Sunday, November 21, 2010
The Lure of a Promise
My wife and I moved to Blair Plaza Apartments from our Dupont Circle English basement in 1994. Our daughter Rachel was just 20 days old, and our son Will was 10 months old.
We loved living in D.C., but we couldn’t afford the room we needed for two kids. We took a two-bedroom, eighth-floor apartment that looked out over Blair Mill Road and the D.C. line. In winter, we could see the National Cathedral in the distance. In spring, when the windows were open we could hear Metro trains as they clattered by.
Our apartment was in a building right next to the Giant. There were playgrounds nearby, and the public library was just up the road. We thought we had found a great place to raise a family without a car.
My wife and I both worked in Downtown DC and took Metro. Two incomes, two bedrooms, a graceful Ethiopian nanny, living in proximity to all our needs.
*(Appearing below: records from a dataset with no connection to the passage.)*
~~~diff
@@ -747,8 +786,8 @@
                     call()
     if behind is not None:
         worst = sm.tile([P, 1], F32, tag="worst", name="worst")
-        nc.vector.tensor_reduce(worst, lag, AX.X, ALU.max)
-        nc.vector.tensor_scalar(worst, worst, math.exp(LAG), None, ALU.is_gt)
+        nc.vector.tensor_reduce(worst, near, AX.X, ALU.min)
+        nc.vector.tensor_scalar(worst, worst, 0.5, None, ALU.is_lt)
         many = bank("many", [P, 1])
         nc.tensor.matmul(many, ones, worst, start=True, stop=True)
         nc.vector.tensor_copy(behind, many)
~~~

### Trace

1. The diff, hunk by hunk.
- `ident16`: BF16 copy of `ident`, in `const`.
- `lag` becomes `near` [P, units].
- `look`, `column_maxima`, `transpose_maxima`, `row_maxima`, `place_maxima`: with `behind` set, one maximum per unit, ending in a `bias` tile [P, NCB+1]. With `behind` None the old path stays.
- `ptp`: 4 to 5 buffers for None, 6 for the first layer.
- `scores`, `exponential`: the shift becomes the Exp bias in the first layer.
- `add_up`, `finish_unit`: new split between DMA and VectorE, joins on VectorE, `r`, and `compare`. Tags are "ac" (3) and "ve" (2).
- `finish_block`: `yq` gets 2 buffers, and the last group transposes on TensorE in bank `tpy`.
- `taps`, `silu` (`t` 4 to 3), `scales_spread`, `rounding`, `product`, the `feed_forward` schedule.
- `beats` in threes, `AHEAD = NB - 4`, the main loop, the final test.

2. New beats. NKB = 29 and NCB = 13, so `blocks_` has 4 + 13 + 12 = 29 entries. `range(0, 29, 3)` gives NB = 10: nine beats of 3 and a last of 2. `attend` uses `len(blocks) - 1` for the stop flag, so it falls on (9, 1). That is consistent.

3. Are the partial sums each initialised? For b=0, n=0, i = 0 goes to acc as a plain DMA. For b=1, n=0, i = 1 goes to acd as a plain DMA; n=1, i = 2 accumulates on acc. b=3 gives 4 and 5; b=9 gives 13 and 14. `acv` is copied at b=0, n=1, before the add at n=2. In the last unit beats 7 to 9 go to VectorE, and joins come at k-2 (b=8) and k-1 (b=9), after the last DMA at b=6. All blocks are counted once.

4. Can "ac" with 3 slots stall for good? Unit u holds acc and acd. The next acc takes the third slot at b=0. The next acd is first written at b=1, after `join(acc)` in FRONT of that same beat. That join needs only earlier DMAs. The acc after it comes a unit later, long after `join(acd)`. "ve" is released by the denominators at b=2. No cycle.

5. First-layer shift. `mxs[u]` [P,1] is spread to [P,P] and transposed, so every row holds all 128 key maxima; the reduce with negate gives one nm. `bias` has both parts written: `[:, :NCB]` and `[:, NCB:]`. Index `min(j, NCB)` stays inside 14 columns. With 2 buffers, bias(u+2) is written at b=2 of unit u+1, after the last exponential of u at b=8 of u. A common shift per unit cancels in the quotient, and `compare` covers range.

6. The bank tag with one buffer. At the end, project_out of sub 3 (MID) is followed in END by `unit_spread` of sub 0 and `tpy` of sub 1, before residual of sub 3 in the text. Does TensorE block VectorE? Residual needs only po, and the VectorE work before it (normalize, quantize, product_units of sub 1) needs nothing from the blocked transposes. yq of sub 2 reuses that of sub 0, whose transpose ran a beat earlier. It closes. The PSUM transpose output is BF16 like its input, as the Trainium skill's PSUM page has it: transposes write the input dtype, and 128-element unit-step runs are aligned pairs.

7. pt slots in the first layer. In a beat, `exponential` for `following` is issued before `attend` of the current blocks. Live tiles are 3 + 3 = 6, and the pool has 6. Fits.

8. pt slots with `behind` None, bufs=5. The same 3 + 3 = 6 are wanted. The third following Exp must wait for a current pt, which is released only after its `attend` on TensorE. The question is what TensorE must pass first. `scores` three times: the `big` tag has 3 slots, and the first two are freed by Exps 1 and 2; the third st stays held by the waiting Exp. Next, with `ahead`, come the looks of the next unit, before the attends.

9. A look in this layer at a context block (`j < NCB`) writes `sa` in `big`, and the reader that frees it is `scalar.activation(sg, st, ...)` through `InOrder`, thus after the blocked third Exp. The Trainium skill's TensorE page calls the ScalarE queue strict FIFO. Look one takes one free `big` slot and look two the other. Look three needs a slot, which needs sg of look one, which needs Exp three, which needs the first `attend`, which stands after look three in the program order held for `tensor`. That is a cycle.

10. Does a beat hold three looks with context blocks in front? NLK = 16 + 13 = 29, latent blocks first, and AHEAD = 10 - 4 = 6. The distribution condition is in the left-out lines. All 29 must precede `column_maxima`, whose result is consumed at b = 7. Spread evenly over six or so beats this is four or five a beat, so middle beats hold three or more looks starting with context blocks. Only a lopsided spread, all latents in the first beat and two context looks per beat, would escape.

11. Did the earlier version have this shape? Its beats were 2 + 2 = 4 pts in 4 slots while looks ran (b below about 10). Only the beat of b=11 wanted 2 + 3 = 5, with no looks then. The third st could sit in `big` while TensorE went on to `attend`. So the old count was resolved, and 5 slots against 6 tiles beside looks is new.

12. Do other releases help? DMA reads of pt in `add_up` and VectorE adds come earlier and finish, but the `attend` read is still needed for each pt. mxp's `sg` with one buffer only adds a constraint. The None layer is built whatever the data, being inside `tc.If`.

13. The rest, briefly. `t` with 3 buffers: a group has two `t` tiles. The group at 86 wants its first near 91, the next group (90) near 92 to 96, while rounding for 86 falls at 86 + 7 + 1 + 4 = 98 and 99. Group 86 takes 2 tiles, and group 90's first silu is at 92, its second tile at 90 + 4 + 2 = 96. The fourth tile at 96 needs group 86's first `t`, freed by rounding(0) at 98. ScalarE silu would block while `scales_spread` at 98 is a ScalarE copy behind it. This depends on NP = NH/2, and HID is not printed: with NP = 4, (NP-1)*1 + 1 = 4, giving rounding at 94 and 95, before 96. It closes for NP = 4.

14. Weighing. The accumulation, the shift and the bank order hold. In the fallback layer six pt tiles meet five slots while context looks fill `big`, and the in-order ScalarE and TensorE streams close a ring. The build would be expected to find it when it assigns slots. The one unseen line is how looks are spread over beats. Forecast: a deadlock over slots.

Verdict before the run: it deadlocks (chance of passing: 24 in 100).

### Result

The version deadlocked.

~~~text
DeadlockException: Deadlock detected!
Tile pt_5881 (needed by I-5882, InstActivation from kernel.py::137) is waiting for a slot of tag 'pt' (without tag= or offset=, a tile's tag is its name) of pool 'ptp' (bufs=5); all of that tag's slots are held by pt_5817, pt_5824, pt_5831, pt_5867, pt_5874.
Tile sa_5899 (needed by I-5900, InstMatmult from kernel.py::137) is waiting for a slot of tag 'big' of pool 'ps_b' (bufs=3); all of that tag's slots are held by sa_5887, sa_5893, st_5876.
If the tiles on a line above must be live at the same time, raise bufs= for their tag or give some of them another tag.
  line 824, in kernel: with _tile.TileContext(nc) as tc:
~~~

It seemed dreams were becoming realty.
Not for long.
My eyesight was worsening and I was struggling to figure out how to use visual aids at work. My boss was a jerk and made things even more difficult. Within a year the economy hiccupped and I was promptly laid off.
In turn, we laid-off our nanny and I stayed home with the kids while I looked for work. Things on the job front were bleak. Unemployment insurance paid half of what I was making; we were treading water financially and I had 26 weeks to find a source of income.
I am a Southerner — raised to be self-reliant and invulnerable. I had determined a few years before that I was going to make it on my own for as long as I could. Even though I had received some help from the state of North Carolina to pay for college, I was hesitant to apply for Social Security Disability Insurance.
Then I discovered that I could not apply for help from the Maryland Vocational Rehabilitation Services unless I qualified for SSDI first. It takes six months to qualify for SSDI, so I applied immediately. SSDI paid about half of what I was making, too, so I decided to try and stay home with the kids full time.
I had to get used to the idea of going with the infamous “Plan B.”
If I could manage the bureaucratic nightmare, maybe Vocational Rehab would find me a job later. Then we could get back on track. In the meantime, I busied myself with bottles and diapers.
It took a while to become somewhat comfortable with the moniker “Stay-at-Home Dad,” but I tried to make it work. All it takes is some humility, right?
I knew all along that dealing with macular degeneration and raising two young kids would be tough. Just imagine wrangling toddlers while wearing sunglasses with dimes taped to the center of the lens. Over time I was surprised to find that it also had positive effects on my life. My disability has caused me to make a lot of choices I never would have made otherwise. Some of these choices were good ones.
Moving to the D.C. area is an example, but it goes much deeper back in time.
My blindness took me away from my car in South Carolina and landed me on a sofa in Maryland next to the woman I would eventually fall in love with and marry. Call it fate, but for that reason alone, maybe this blind thing isn’t all bad.
Unfortunately, it took a while to figure that out.
I spent way too much time feeling sorry for myself. Depression is one of the major symptoms of this disease. The frustration of feeling unable to fulfill the destiny that exists in your own mind can be devastating. The feelings of inadequacy that come from not being able to live up to the expectations set by the culture in which I was raised was stifling some days.
I felt dread at going out in public, because someone might see me doing something “blind.” I was afraid to stick my face into an ATM screen or offer an over-enthusiastic greeting to someone I didn’t recognize as a complete stranger.
Asking a stranger for help was humiliating for someone like me. People were supposed to ask me for help. Asking for help is a sign of weakness, and I would not be pitied by anyone. Silver Spring seemed like the kind of place where I could live without having to ask for help all the time.
There is a promise in places like Silver Spring that all kinds of people will have equal access to the many wonderful amenities here. If you believe the press releases, Montgomery County is building a New Urban Paradise in Silver Spring.
In a lot of ways this is true — but not for everyone. Walk a few blocks on these sidewalks, and you will see reality looks much different. From this side of the street, it’s clear this promise is not being kept.
In 1997, we settled into our present house. The kids are almost grown, and we have built a comfortable life for ourselves.
Sometimes I wonder how we got this far.
Then I remember that it was caring, love and patience that made all the difference. Love and caring I have down; it’s my lack of patience that still trips me up.
Being a parent and blind has made me a bit more patient than I used to be. I have learned to step over or around most of the obstacles in my life so far. Thousands of other pedestrians are doing the same every day. We love living in Silver Spring, but the promise of equal access as a pedestrian that brought us here remains unfulfilled.